Guys and Gals, Please take note for your own good!
HBO probes plastic surgery disasters By Randee Dawn
Sun Jun 4, 11:16 PM ET
For years, airbrushed magazine photos and such TV shows as ABC's "Extreme Makeover" and Fox's "The Swan" have turned remaking yourself into an attainable magic brought with the flick of a scalpel or the brush of a suction hose. Reality, however, tends to intrude, as HBO's hour-long documentary "Plastic Disasters" points out in graphic detail.
Intercutting the stories of three unfortunates who wanted relatively minor tweaks (a face-lift, liposuction and a nose job) "Disasters" leads viewers through nightmares of ruinous results beyond anyone's imagination. The tone is blunt and frank but not exploitative: One woman, best thought of as a survivor rather than a beneficiary, volunteers her shark attack-like scars to the camera.

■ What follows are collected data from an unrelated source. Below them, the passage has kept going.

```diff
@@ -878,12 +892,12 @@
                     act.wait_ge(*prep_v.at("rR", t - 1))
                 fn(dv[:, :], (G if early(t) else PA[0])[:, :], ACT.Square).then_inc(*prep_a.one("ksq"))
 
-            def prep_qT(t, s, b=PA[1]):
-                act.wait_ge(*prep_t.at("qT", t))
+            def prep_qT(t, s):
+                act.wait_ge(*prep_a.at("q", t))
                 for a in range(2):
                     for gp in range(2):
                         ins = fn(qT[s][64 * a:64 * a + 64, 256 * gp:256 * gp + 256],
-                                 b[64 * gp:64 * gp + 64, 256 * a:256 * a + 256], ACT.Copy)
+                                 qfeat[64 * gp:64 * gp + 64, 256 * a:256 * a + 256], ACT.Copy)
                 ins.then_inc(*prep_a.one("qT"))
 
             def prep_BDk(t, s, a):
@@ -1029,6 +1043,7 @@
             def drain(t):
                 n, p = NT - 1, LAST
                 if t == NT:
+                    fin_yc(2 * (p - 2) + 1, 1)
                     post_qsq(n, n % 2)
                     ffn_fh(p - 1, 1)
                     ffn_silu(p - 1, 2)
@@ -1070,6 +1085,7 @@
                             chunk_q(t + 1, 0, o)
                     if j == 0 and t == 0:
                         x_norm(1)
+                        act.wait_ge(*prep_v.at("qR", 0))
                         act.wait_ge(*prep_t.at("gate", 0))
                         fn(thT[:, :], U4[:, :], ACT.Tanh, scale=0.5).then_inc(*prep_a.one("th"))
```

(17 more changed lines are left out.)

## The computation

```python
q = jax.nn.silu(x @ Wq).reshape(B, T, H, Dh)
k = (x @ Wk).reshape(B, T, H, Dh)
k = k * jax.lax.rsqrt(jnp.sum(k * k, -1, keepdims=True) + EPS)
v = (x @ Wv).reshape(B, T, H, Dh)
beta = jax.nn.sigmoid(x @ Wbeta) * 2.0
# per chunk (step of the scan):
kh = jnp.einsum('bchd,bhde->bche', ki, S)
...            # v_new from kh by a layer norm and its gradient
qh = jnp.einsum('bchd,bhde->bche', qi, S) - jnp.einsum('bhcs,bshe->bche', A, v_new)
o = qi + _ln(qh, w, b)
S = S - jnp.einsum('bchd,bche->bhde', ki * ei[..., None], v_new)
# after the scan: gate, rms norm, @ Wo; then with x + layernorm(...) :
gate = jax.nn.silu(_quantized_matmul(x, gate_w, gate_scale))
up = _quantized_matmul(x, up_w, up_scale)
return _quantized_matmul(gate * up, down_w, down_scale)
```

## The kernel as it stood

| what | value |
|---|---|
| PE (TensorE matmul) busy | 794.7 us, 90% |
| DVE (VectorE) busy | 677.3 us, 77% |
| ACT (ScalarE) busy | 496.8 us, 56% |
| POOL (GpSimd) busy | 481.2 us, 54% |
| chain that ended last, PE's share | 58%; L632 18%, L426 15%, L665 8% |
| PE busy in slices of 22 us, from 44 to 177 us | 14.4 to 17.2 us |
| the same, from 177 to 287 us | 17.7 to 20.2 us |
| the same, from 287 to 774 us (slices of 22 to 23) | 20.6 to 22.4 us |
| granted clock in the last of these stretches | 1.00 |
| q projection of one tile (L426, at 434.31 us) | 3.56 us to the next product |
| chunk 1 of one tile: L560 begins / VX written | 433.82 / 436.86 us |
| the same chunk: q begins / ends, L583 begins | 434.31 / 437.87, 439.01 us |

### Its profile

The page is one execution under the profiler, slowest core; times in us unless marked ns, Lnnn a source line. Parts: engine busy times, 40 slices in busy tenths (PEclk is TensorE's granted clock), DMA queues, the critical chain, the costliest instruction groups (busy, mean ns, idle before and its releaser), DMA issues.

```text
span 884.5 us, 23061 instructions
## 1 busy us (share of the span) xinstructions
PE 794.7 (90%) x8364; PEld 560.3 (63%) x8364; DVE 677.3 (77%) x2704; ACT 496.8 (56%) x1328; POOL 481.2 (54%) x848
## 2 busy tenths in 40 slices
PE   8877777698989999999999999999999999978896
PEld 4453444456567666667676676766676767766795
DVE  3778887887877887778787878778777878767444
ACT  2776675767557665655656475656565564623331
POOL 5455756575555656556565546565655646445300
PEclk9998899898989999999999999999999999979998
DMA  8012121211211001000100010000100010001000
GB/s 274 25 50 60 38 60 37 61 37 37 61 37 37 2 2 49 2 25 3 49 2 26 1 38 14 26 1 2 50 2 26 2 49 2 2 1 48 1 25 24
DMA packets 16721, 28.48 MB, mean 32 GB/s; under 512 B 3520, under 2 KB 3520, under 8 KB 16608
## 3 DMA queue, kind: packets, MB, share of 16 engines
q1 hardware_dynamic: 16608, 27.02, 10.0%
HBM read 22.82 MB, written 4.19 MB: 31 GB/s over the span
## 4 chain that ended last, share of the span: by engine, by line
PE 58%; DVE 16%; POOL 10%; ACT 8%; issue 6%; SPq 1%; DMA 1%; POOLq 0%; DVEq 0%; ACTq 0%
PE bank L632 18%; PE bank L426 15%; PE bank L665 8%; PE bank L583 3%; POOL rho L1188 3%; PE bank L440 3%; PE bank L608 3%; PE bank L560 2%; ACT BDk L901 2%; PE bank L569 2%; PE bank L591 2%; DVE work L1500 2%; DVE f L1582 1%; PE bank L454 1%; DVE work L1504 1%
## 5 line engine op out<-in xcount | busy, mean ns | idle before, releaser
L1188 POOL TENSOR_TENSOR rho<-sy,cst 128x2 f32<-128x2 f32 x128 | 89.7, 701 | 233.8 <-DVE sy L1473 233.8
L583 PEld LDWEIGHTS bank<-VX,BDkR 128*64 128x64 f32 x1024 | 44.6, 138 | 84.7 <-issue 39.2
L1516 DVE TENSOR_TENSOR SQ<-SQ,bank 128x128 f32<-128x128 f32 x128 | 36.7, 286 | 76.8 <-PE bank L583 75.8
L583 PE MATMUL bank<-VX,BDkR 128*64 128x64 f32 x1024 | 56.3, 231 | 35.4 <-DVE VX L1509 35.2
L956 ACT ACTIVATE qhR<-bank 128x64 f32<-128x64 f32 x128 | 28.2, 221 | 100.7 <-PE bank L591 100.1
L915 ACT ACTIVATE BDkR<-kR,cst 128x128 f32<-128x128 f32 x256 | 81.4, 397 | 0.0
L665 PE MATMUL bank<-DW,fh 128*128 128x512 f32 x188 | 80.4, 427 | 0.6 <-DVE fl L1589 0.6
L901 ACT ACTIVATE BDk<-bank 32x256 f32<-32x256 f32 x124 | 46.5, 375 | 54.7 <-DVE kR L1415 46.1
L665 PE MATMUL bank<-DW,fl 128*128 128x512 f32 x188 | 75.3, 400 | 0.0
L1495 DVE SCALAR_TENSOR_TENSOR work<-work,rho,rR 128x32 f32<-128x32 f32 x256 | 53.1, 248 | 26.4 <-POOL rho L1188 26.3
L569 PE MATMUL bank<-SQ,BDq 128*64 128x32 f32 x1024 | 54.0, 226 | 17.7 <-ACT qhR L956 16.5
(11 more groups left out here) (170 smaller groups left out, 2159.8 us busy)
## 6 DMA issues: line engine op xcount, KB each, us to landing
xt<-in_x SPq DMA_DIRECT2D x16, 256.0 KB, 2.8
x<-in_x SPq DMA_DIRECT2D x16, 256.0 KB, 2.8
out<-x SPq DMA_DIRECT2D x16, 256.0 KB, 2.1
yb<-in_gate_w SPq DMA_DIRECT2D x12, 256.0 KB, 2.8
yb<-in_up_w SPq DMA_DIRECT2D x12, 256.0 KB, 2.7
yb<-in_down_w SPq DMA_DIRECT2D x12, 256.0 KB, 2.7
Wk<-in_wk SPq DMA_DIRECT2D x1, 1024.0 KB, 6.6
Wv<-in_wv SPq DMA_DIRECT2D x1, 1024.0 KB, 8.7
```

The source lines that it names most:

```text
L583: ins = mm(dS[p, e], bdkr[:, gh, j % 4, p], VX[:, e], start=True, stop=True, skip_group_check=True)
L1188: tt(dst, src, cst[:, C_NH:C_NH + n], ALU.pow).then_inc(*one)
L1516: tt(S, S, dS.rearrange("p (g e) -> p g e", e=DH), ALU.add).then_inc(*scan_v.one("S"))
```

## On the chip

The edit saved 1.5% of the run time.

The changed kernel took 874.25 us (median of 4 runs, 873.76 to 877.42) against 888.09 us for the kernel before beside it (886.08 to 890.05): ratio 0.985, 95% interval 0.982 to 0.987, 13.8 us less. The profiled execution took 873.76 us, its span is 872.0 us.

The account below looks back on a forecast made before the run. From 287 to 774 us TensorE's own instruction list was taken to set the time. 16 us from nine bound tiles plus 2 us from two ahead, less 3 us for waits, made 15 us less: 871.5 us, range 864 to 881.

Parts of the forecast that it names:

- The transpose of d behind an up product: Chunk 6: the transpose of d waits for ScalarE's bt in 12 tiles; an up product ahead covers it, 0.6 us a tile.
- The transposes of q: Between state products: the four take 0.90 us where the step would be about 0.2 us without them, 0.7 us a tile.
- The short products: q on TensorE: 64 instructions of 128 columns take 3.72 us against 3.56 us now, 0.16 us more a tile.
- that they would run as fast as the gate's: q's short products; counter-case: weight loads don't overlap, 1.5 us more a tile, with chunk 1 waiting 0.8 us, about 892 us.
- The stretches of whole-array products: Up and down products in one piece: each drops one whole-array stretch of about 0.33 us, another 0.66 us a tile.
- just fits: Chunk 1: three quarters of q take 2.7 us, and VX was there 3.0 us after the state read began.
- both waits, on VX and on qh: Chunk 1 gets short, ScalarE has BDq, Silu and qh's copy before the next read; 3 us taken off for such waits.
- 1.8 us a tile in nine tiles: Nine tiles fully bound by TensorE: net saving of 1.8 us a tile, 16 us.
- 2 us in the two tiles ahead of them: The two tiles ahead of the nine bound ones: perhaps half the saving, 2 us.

"Disasters" is not dinnertime viewing; surgery scenes are gory and frequent. But they are worth acknowledging even with averted eye, to convey the message that plastic surgery is surgery -- with no promises of results or guarantee of repair of mistakes. As one patient notes toward the end, "Looking back on it, that little bump on my nose wasn't really such a bump at all." "Disasters" is a vividly cautionary tale that should be required viewing for anyone contemplating voluntary plastic surgery today.